Crescita personale

Il primo abito era già quello giusto

Come ho scelto il mio vestito da sposa e perché, davanti alle decisioni importanti, dovremmo dare più credito a quella voce che sente prima di capire.

14 agosto 2026 · Valentina Morarasu

Spesso, quando dobbiamo scegliere qualcosa — un lavoro, un abito, una nuova strada — dovremmo imparare ad ascoltare un po’ di più il nostro istinto.

Ve lo dico partendo da una storia mia.

Il primo che ho provato

Quando ho scelto il mio abito da sposa, è stato il primo che ho provato. L’ho guardato e ho sentito subito che era lui. L’ho indossato, ho pianto, e ho capito: era mio.

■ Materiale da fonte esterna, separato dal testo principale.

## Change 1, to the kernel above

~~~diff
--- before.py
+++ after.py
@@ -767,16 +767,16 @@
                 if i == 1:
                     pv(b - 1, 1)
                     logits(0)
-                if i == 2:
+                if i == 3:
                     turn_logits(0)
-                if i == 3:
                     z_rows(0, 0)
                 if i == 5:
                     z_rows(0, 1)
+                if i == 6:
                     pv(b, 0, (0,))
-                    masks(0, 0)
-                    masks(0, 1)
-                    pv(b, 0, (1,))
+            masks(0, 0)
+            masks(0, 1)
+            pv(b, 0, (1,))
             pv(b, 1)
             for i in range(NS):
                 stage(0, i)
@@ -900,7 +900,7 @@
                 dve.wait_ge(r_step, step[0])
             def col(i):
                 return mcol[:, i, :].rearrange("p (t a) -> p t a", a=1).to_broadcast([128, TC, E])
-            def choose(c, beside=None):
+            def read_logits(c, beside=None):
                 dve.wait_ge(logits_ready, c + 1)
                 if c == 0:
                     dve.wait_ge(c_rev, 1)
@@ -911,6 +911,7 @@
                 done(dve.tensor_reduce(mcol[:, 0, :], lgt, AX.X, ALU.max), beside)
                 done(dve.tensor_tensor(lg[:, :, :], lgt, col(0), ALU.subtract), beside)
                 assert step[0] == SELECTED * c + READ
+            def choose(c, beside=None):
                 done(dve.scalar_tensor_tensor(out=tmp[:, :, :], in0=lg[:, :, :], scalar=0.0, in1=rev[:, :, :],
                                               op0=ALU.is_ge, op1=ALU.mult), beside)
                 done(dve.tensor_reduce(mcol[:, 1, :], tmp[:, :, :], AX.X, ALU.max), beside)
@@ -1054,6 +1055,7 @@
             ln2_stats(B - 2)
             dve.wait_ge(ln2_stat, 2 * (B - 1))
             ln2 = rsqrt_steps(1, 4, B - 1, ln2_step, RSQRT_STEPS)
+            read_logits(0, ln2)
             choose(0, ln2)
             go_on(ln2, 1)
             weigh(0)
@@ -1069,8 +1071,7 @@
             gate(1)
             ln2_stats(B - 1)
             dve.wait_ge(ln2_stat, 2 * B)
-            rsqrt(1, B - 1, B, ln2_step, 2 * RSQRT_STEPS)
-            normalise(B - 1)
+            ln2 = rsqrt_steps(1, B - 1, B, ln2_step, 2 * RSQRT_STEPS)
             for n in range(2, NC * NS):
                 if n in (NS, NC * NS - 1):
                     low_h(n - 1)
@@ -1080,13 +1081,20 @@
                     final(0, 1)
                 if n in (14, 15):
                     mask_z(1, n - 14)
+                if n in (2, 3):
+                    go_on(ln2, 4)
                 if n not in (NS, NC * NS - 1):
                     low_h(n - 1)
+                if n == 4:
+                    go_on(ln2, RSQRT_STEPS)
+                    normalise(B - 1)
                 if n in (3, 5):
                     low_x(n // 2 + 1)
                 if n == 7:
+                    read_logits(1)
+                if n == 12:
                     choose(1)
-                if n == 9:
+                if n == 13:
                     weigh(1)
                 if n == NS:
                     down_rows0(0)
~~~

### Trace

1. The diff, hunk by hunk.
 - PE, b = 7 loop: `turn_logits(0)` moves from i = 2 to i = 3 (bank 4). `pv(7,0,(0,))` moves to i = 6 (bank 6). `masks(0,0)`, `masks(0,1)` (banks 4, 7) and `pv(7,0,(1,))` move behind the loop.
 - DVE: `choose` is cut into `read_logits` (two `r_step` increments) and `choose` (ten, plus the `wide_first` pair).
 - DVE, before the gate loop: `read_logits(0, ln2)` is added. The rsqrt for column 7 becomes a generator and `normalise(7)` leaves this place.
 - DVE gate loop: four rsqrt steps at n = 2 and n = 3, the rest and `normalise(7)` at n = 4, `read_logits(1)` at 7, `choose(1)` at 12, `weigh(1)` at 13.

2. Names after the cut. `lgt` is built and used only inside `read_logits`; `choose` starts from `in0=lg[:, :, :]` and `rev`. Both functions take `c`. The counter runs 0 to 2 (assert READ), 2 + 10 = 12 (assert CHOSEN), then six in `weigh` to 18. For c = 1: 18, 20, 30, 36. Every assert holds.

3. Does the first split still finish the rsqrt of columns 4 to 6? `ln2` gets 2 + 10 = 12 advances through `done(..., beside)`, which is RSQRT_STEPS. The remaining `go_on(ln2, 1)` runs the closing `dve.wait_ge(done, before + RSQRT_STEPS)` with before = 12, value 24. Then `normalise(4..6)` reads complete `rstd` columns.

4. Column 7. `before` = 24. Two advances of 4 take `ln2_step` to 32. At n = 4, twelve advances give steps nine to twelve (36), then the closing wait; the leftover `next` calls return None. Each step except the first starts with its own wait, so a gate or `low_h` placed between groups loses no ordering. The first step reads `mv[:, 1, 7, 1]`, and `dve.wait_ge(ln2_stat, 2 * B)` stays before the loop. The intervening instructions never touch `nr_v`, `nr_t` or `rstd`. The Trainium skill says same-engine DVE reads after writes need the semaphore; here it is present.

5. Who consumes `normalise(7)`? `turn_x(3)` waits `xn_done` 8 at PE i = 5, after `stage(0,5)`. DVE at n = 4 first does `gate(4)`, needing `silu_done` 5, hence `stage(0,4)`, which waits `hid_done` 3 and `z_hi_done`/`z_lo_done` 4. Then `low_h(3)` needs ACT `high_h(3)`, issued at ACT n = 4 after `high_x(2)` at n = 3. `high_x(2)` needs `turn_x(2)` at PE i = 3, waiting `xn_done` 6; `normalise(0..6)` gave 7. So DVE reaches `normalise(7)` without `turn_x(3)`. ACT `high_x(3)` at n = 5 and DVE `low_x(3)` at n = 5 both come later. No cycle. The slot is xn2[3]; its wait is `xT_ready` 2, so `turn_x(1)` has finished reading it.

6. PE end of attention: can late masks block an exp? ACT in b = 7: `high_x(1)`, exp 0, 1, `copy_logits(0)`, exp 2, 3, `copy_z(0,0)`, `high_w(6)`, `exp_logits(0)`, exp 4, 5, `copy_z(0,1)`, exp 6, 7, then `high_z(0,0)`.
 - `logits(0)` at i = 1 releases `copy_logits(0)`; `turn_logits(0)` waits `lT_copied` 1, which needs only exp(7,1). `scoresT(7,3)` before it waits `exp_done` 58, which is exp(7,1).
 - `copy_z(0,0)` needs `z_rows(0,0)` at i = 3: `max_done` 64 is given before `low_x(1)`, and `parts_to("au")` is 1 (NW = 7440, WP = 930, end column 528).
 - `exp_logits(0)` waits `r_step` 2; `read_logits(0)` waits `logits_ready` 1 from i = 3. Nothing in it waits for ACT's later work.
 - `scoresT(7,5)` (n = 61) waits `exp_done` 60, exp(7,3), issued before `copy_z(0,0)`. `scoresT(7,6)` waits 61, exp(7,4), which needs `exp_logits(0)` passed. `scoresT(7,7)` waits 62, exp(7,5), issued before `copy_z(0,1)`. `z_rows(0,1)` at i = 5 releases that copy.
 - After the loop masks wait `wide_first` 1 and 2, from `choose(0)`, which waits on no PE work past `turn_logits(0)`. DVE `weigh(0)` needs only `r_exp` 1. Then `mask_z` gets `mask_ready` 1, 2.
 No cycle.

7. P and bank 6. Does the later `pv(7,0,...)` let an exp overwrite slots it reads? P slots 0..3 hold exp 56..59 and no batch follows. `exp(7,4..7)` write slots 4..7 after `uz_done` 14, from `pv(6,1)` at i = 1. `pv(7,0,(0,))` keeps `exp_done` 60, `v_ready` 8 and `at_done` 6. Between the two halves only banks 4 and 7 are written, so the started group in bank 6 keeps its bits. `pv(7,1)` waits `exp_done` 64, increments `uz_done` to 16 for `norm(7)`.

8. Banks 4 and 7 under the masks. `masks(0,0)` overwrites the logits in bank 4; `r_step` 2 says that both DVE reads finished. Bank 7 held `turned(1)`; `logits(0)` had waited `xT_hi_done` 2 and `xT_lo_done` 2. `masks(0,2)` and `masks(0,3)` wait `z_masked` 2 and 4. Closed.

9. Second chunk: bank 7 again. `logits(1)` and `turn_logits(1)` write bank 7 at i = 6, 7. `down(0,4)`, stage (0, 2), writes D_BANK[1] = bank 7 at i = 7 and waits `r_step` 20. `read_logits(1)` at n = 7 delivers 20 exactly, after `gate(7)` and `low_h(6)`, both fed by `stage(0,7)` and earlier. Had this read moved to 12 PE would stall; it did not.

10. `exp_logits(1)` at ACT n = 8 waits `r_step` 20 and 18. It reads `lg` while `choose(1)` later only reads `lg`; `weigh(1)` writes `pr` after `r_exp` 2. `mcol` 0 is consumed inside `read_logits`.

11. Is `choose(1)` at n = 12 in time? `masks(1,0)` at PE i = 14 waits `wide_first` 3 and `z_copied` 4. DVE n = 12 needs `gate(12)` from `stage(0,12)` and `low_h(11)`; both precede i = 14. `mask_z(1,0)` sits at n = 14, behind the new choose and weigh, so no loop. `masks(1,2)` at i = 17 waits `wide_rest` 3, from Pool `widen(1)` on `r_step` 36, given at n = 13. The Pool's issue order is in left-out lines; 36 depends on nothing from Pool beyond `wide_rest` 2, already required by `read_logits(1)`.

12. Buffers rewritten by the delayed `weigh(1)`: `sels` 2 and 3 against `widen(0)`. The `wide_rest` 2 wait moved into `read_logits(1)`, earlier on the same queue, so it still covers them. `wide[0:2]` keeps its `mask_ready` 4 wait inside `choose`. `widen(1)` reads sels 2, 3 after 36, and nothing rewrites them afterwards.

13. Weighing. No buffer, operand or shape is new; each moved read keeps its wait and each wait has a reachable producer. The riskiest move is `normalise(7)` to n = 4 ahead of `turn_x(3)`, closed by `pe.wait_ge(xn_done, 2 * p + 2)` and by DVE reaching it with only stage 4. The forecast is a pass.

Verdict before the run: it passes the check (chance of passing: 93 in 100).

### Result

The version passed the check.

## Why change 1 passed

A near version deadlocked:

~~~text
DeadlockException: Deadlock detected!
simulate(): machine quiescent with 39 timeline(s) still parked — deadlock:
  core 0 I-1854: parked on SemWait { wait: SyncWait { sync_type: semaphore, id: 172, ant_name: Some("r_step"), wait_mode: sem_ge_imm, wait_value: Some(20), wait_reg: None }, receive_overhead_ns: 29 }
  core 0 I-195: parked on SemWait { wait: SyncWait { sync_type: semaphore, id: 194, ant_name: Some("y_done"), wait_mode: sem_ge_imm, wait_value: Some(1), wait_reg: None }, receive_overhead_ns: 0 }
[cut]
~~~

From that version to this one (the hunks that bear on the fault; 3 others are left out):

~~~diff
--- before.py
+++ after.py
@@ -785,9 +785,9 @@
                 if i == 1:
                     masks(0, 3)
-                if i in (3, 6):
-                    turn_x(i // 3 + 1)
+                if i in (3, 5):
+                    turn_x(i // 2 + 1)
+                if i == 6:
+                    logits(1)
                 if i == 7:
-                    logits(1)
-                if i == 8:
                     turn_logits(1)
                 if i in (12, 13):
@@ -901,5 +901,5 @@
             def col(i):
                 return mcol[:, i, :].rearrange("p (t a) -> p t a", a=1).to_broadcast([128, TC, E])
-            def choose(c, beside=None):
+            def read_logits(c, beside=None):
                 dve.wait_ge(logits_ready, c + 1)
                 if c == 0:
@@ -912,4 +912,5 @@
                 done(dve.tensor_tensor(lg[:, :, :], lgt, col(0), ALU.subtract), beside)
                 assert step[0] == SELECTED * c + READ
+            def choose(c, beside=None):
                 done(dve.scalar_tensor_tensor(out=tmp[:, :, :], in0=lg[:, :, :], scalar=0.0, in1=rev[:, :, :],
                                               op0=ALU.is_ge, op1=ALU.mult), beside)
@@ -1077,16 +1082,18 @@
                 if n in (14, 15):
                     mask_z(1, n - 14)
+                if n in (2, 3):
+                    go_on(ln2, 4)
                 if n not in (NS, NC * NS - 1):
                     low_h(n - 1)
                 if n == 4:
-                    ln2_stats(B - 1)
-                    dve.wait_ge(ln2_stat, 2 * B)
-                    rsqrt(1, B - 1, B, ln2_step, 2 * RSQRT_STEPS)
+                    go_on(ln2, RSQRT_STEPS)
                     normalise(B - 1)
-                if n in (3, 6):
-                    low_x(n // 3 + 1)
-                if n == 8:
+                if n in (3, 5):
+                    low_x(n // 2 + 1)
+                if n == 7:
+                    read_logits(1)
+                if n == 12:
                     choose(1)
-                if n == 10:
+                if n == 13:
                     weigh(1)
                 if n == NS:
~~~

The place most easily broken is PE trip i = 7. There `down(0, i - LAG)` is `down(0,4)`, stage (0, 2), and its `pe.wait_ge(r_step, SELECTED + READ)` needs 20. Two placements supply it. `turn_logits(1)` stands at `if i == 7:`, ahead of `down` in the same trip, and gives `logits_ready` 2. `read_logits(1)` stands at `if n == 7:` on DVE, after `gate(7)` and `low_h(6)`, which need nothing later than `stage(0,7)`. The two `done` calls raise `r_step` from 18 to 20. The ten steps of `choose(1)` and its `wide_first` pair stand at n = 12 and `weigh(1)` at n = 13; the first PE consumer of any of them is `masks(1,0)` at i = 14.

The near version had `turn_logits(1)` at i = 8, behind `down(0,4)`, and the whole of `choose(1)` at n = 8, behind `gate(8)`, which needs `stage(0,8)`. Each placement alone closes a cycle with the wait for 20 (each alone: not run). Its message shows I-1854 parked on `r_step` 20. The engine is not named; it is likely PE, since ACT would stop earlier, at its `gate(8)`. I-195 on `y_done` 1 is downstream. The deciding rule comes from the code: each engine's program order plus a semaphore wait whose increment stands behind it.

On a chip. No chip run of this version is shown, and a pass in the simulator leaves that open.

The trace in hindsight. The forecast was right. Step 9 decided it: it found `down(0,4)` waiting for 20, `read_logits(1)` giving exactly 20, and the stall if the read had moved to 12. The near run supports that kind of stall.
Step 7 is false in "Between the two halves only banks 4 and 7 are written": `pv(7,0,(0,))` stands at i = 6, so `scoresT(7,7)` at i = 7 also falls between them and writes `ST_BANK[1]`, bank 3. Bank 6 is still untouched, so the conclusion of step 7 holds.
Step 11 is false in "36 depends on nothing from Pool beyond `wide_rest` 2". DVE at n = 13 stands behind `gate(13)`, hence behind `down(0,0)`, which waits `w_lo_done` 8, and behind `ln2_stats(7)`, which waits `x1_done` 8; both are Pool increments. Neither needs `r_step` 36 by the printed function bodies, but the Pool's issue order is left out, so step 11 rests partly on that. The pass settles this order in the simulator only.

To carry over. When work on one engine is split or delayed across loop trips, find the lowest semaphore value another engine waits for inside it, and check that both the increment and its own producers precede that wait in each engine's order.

Non ho avuto bisogno di provarne altri.

Valentina Morarasu in abito da sposa sotto le volte bianche della Masseria Potenti

Eppure la regola non scritta dice il contrario: provane dieci, confronta, torna indietro, chiedi il parere di tutte. Come se una decisione, per essere buona, dovesse per forza costare fatica. A volte è vero. A volte no: a volte sappiamo già, e tutto il resto serve solo a farci sentire più ragionevoli.

Il sesto senso non è una leggenda

Noi donne abbiamo un sesto senso. Sentiamo le cose.

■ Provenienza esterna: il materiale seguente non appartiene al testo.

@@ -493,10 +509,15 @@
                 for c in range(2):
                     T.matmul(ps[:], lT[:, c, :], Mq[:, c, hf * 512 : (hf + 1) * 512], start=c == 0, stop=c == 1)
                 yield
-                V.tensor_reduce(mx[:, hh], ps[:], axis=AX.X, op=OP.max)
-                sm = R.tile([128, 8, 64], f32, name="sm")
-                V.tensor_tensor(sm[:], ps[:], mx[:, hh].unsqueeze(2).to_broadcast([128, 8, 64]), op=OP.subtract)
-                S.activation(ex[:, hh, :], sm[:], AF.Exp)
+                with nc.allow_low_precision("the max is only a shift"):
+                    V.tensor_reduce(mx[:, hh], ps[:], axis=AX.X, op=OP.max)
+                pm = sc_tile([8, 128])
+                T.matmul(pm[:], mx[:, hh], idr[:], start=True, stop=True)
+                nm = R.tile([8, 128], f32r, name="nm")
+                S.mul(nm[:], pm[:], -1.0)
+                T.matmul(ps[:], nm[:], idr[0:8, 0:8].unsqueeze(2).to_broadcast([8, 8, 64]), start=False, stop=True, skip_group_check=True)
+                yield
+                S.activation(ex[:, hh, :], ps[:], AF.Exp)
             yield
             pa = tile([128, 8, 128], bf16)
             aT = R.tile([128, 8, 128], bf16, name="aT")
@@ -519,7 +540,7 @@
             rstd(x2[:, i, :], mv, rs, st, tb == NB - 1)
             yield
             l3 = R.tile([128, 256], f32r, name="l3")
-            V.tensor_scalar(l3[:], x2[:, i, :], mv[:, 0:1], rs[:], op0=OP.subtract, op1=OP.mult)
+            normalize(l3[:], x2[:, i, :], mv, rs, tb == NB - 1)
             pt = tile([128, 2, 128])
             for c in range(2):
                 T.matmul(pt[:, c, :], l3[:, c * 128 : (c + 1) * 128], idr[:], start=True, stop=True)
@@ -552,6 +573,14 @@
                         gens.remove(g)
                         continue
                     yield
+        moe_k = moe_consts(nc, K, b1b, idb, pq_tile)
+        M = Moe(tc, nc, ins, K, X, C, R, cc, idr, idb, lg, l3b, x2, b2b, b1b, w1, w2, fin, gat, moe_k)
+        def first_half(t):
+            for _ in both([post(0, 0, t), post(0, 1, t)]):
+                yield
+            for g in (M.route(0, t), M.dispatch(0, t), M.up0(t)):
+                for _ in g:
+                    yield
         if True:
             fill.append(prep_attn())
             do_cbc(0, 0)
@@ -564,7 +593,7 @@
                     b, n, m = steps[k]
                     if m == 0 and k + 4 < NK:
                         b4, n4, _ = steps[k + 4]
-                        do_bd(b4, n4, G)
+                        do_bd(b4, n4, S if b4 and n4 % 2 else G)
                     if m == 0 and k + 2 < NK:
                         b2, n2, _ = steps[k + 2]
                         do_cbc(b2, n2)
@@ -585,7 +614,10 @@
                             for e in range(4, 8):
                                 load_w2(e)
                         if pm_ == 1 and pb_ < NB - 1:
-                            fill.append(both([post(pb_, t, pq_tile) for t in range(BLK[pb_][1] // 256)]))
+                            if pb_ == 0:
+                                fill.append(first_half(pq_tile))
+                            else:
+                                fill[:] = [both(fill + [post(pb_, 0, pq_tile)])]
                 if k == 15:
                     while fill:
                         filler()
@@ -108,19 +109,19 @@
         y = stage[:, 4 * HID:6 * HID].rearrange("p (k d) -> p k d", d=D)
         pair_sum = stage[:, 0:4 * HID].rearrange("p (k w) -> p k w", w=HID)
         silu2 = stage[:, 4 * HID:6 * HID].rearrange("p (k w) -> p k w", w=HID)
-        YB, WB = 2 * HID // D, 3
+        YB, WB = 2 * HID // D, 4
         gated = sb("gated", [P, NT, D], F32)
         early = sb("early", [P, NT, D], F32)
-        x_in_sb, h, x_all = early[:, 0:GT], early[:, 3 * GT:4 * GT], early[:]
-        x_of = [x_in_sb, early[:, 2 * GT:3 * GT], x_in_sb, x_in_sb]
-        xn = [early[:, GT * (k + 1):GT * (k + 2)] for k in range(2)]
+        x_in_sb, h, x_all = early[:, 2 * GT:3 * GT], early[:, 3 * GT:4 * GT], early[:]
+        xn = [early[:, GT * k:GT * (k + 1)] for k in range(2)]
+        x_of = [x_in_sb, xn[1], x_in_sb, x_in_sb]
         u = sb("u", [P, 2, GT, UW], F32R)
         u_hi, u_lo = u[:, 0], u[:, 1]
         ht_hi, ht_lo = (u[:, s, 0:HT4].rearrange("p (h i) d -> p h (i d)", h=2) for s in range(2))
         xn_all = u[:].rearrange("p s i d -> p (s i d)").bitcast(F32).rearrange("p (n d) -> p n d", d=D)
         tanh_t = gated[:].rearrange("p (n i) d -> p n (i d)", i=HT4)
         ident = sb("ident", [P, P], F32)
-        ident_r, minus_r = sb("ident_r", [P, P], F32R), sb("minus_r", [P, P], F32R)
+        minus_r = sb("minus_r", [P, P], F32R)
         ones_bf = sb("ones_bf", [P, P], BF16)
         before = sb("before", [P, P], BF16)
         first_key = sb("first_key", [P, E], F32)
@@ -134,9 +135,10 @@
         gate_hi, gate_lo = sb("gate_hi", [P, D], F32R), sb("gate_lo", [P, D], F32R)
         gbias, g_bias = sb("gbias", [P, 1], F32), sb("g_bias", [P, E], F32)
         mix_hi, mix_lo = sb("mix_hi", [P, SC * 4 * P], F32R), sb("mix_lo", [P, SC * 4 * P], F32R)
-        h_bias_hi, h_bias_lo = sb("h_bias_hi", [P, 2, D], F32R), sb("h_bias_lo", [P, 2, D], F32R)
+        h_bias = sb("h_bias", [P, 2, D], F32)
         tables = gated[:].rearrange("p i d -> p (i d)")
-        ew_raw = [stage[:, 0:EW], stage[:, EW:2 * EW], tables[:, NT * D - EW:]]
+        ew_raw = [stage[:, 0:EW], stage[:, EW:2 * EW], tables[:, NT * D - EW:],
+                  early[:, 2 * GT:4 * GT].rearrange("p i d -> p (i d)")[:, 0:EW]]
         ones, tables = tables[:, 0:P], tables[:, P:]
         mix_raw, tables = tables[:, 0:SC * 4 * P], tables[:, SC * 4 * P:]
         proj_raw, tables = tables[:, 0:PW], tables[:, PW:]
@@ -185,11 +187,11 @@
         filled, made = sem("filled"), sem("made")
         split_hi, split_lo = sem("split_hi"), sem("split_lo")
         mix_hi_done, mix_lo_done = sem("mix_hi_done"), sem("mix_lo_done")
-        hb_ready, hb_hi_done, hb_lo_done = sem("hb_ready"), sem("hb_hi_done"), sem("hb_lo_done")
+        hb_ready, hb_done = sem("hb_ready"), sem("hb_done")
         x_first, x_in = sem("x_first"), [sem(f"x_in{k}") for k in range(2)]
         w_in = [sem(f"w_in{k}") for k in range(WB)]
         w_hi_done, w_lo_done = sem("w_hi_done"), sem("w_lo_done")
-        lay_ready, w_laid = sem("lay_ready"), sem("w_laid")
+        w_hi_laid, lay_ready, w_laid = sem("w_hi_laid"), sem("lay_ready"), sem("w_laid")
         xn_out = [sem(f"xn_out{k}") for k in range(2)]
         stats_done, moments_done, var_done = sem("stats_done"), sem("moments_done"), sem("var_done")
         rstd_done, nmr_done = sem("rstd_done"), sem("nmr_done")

Non è magia: è la somma di tutto quello che abbiamo vissuto, visto e imparato, che lavora più velocemente del ragionamento. A volte l’istinto di donna — e ancora di più quello di mamma — sente qualcosa prima ancora che la nostra testa riesca a spiegarlo.

Ci ho costruito sopra buona parte del mio percorso: certe scelte di lavoro, certe collaborazioni chiuse in tempo, certe persone di cui mi sono fidata al primo incontro. Non sempre sapevo dire perché. Quasi sempre avevo ragione.

Quindi ascoltatevi

Pensate a quello che desiderate davvero, a quello che vi piace, alla donna che volete diventare. E poi, per favore:

  • Cambiate. Nessuna scelta è una condanna a vita.
  • Divertitevi. Anche le cose serie possono essere leggere.
  • Rischiate. Il rischio calcolato è il motore di ogni cosa che ho costruito.
  • Sbagliate. Gli errori sono informazioni, non verdetti.
  • Piangete, quando ne avete bisogno: non c’è niente di male. Io ho pianto davanti a uno specchio con addosso un abito bianco, e quella è stata una delle mie decisioni migliori.

Ma soprattutto lottate per la vostra libertà, per la vostra indipendenza e per ciò che vi rende felici. Sono le tre cose che nessuno può darvi al posto vostro.

L’istinto non sostituisce la testa. Ma se la testa dice sì e l’istinto dice no, aspetta un giorno prima di firmare.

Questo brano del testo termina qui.